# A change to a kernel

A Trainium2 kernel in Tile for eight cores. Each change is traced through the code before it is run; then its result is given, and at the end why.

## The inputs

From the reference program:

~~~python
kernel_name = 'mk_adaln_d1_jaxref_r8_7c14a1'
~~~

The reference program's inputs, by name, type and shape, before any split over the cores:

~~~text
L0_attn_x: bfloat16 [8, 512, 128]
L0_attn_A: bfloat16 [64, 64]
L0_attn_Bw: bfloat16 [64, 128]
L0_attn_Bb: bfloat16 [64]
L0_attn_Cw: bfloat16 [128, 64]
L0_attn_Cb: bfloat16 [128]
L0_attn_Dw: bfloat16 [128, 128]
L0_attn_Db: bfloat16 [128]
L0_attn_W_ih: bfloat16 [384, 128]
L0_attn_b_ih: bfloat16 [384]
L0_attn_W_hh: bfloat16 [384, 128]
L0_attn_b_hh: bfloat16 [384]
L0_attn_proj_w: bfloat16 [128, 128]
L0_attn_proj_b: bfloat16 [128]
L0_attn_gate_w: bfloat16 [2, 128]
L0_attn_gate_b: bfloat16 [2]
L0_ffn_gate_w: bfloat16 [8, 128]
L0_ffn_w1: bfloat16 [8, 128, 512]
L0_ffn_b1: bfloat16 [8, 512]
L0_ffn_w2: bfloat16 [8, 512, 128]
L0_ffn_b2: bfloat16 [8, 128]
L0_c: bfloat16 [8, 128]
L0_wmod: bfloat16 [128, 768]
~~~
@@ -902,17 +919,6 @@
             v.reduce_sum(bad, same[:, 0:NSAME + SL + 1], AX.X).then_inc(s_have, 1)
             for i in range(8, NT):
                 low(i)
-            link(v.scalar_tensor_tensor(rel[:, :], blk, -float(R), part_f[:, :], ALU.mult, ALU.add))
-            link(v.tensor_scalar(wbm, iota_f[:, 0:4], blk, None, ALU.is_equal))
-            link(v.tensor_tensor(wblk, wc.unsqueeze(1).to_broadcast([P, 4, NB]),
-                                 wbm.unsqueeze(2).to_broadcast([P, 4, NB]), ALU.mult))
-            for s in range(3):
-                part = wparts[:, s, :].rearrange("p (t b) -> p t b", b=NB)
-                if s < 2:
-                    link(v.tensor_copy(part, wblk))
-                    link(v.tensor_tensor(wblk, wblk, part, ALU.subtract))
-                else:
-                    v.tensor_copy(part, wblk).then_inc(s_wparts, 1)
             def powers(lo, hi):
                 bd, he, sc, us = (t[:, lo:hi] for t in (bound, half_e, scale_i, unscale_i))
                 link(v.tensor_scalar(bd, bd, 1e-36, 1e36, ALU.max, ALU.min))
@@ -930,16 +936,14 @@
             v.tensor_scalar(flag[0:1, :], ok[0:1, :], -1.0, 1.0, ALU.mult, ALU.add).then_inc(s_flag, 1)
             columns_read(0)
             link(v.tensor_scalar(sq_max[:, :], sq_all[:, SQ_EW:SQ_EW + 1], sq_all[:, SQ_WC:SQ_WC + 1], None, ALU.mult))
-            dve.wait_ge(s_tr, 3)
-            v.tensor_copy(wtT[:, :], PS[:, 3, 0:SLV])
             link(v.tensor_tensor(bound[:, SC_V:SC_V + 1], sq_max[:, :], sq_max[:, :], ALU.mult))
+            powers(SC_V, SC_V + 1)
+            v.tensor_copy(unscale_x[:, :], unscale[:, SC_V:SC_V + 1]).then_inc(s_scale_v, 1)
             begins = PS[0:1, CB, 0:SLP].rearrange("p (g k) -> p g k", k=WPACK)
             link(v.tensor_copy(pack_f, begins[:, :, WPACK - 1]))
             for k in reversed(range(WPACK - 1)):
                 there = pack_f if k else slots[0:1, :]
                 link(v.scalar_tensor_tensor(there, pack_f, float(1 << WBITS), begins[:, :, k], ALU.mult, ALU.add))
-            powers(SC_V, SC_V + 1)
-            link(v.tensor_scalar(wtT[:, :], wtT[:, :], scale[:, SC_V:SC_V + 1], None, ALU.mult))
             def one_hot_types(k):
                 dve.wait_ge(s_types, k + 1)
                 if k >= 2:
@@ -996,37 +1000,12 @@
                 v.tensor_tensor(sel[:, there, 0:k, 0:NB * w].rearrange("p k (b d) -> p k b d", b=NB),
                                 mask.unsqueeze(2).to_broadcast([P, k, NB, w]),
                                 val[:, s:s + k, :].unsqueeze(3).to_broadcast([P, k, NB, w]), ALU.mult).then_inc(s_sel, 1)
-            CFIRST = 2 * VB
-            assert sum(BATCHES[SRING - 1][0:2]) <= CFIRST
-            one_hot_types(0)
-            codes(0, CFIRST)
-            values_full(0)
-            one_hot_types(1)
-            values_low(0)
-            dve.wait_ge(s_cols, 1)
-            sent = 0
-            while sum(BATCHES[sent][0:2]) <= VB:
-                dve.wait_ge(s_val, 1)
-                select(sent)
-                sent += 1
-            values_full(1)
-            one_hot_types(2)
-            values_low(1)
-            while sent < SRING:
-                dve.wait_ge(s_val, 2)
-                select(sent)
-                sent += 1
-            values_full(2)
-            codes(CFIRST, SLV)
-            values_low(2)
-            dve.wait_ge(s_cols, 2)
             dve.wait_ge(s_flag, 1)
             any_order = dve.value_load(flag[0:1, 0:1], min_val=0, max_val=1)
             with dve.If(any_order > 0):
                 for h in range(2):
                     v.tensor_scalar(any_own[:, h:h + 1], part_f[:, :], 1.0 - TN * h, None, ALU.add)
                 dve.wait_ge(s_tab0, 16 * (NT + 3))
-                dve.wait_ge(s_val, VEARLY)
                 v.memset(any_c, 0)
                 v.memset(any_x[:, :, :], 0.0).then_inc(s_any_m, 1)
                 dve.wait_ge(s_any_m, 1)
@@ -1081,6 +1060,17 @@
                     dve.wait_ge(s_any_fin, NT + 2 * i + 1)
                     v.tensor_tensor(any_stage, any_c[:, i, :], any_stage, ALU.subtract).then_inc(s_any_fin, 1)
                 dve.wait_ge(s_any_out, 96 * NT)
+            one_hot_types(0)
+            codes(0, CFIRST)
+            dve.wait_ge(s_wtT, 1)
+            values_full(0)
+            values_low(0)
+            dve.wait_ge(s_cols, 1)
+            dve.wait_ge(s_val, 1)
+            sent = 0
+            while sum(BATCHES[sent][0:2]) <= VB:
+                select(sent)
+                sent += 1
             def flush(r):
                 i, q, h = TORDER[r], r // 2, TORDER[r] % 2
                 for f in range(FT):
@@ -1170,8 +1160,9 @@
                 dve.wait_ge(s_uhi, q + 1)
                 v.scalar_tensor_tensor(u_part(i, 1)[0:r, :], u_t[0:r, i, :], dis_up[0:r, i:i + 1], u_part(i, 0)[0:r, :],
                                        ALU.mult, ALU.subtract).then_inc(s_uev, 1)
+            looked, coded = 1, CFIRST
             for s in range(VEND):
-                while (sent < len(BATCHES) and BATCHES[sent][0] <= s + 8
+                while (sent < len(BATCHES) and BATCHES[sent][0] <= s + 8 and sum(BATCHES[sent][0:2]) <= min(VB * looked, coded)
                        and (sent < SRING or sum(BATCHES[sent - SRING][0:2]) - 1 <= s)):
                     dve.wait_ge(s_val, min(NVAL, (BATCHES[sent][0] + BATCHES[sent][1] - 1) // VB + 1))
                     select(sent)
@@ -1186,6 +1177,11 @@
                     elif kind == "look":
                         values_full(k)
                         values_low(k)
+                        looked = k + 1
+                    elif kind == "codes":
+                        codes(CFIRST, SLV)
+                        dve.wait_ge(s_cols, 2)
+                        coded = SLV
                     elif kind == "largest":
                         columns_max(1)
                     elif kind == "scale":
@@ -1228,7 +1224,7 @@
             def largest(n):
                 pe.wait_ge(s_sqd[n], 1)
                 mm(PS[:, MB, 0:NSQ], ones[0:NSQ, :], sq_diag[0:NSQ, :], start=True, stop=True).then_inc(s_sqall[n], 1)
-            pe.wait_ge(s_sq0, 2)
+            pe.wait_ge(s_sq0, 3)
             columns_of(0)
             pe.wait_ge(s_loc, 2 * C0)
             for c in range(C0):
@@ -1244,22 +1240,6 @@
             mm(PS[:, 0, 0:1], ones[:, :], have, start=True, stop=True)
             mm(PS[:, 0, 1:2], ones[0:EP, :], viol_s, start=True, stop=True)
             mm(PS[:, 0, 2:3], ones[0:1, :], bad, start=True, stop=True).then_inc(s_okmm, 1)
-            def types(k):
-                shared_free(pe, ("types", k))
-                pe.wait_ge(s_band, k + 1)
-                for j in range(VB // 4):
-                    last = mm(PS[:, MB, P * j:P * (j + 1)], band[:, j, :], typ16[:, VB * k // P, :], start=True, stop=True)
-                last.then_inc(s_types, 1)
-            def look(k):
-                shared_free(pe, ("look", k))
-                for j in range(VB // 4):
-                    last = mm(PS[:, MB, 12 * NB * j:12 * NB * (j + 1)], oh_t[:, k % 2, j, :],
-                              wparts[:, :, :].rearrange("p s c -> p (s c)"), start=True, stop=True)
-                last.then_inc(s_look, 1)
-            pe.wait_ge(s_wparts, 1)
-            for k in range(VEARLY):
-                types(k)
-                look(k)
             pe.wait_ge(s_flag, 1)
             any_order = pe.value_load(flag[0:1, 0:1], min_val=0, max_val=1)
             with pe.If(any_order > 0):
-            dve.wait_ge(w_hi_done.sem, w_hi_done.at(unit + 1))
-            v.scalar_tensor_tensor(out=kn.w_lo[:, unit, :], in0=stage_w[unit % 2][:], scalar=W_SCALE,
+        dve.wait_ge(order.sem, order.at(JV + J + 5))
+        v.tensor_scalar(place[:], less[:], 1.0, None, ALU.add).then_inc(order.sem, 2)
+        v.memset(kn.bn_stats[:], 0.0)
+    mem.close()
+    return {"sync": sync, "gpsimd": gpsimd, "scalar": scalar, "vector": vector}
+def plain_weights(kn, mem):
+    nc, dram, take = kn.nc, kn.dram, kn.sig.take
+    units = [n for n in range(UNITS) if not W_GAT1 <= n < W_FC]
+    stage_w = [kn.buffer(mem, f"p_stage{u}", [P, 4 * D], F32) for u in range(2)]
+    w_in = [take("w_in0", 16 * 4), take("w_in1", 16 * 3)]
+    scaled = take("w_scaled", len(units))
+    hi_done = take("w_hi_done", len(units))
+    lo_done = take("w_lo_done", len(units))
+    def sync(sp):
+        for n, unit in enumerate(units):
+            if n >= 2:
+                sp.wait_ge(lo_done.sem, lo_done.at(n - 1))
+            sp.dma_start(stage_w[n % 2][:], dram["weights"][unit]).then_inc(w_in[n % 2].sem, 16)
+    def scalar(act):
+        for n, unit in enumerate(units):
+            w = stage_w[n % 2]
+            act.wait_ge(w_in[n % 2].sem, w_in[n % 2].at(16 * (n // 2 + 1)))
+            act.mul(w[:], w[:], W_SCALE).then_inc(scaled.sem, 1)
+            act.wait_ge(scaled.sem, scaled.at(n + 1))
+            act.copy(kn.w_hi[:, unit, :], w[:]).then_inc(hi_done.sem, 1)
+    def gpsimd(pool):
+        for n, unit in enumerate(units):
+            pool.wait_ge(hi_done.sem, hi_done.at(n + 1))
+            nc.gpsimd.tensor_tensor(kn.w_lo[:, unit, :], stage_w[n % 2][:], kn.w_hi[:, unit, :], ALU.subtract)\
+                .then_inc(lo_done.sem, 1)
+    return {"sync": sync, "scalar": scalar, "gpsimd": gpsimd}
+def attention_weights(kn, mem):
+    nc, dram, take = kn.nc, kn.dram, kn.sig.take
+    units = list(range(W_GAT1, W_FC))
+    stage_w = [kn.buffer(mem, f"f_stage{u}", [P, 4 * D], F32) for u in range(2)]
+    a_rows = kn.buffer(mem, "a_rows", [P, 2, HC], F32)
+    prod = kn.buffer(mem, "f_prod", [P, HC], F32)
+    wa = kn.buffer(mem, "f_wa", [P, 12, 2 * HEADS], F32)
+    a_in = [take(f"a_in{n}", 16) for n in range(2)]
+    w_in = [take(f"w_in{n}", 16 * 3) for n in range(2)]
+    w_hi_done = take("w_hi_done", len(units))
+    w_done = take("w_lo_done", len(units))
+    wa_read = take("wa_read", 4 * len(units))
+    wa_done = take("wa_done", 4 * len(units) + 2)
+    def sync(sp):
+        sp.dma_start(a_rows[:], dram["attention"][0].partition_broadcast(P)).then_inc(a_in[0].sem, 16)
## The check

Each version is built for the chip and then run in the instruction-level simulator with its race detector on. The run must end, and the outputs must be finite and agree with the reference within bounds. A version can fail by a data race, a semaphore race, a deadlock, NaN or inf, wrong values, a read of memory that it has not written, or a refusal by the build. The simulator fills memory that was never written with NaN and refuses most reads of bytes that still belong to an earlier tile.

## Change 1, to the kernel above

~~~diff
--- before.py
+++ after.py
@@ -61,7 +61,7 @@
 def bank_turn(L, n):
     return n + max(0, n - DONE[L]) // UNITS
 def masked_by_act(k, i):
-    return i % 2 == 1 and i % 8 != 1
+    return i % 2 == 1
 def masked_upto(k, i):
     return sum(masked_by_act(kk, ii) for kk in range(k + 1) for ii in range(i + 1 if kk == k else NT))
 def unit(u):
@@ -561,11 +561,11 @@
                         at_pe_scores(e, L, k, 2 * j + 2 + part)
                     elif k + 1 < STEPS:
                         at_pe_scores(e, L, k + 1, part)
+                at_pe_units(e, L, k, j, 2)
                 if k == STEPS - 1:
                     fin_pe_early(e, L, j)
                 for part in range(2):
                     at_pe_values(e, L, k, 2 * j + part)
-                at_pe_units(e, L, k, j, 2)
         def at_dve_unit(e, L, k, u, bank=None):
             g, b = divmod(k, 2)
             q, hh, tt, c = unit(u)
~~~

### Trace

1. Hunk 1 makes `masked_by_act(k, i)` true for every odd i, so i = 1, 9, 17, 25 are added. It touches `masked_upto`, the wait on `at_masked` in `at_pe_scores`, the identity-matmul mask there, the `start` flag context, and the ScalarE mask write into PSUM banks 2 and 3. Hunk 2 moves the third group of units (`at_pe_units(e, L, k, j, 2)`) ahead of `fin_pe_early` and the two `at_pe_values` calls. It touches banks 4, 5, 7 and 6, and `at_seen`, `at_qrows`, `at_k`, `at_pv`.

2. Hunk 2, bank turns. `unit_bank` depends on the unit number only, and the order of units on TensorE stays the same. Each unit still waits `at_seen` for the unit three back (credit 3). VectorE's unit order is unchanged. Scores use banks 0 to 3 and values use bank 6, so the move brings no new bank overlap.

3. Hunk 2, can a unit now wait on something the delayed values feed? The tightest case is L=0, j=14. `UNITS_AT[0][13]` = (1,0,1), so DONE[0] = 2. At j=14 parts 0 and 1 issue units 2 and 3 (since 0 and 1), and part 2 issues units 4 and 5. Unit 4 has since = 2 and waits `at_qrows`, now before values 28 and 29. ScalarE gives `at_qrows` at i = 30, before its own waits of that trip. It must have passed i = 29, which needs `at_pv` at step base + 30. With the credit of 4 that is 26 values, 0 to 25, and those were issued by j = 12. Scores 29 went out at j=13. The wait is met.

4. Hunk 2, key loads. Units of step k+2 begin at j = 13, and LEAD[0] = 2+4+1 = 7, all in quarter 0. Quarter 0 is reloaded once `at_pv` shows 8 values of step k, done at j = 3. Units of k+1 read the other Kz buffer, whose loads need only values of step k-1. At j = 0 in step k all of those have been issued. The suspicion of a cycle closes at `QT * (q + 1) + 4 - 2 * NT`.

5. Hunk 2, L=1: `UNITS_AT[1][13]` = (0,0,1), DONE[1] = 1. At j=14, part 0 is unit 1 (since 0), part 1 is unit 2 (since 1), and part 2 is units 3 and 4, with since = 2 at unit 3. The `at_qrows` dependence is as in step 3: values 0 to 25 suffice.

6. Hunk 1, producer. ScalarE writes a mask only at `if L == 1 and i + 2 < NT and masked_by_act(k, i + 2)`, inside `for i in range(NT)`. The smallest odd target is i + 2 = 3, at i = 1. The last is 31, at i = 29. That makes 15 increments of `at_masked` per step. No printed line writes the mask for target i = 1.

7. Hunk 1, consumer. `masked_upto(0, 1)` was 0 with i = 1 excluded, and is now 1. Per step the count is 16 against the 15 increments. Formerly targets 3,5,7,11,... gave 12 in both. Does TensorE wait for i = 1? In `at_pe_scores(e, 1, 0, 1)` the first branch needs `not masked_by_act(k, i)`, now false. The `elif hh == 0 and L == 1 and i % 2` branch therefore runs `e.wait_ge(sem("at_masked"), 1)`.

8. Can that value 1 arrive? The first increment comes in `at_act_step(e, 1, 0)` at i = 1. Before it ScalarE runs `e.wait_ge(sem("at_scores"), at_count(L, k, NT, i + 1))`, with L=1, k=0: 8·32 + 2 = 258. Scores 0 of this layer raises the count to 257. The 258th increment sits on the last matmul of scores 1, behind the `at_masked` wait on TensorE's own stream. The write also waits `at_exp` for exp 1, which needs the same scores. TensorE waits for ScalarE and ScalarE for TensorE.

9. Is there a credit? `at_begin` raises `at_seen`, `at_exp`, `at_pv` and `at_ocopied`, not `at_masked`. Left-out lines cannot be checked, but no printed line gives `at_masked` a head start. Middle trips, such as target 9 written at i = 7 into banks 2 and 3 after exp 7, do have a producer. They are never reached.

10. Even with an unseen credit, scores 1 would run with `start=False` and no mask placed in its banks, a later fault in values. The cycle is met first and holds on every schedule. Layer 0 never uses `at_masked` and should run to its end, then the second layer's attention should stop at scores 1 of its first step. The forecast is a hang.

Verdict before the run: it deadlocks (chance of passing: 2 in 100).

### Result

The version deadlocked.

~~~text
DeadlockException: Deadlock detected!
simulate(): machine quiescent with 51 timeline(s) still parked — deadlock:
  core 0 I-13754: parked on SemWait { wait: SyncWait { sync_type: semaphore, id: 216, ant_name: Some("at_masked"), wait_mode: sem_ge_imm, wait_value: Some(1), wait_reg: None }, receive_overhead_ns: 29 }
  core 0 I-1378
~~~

########

About this task: Copy every line of the data above in which the string "wblk" appears.

Task solution:
-            link(v.tensor_tensor(wblk, wc.unsqueeze(1).to_broadcast([P, 4, NB]),
-                    link(v.tensor_copy(part, wblk))
-                    link(v.tensor_tensor(wblk, wblk, part, ALU.subtract))
-                    v.tensor_copy(part, wblk).then_inc(s_wparts, 1)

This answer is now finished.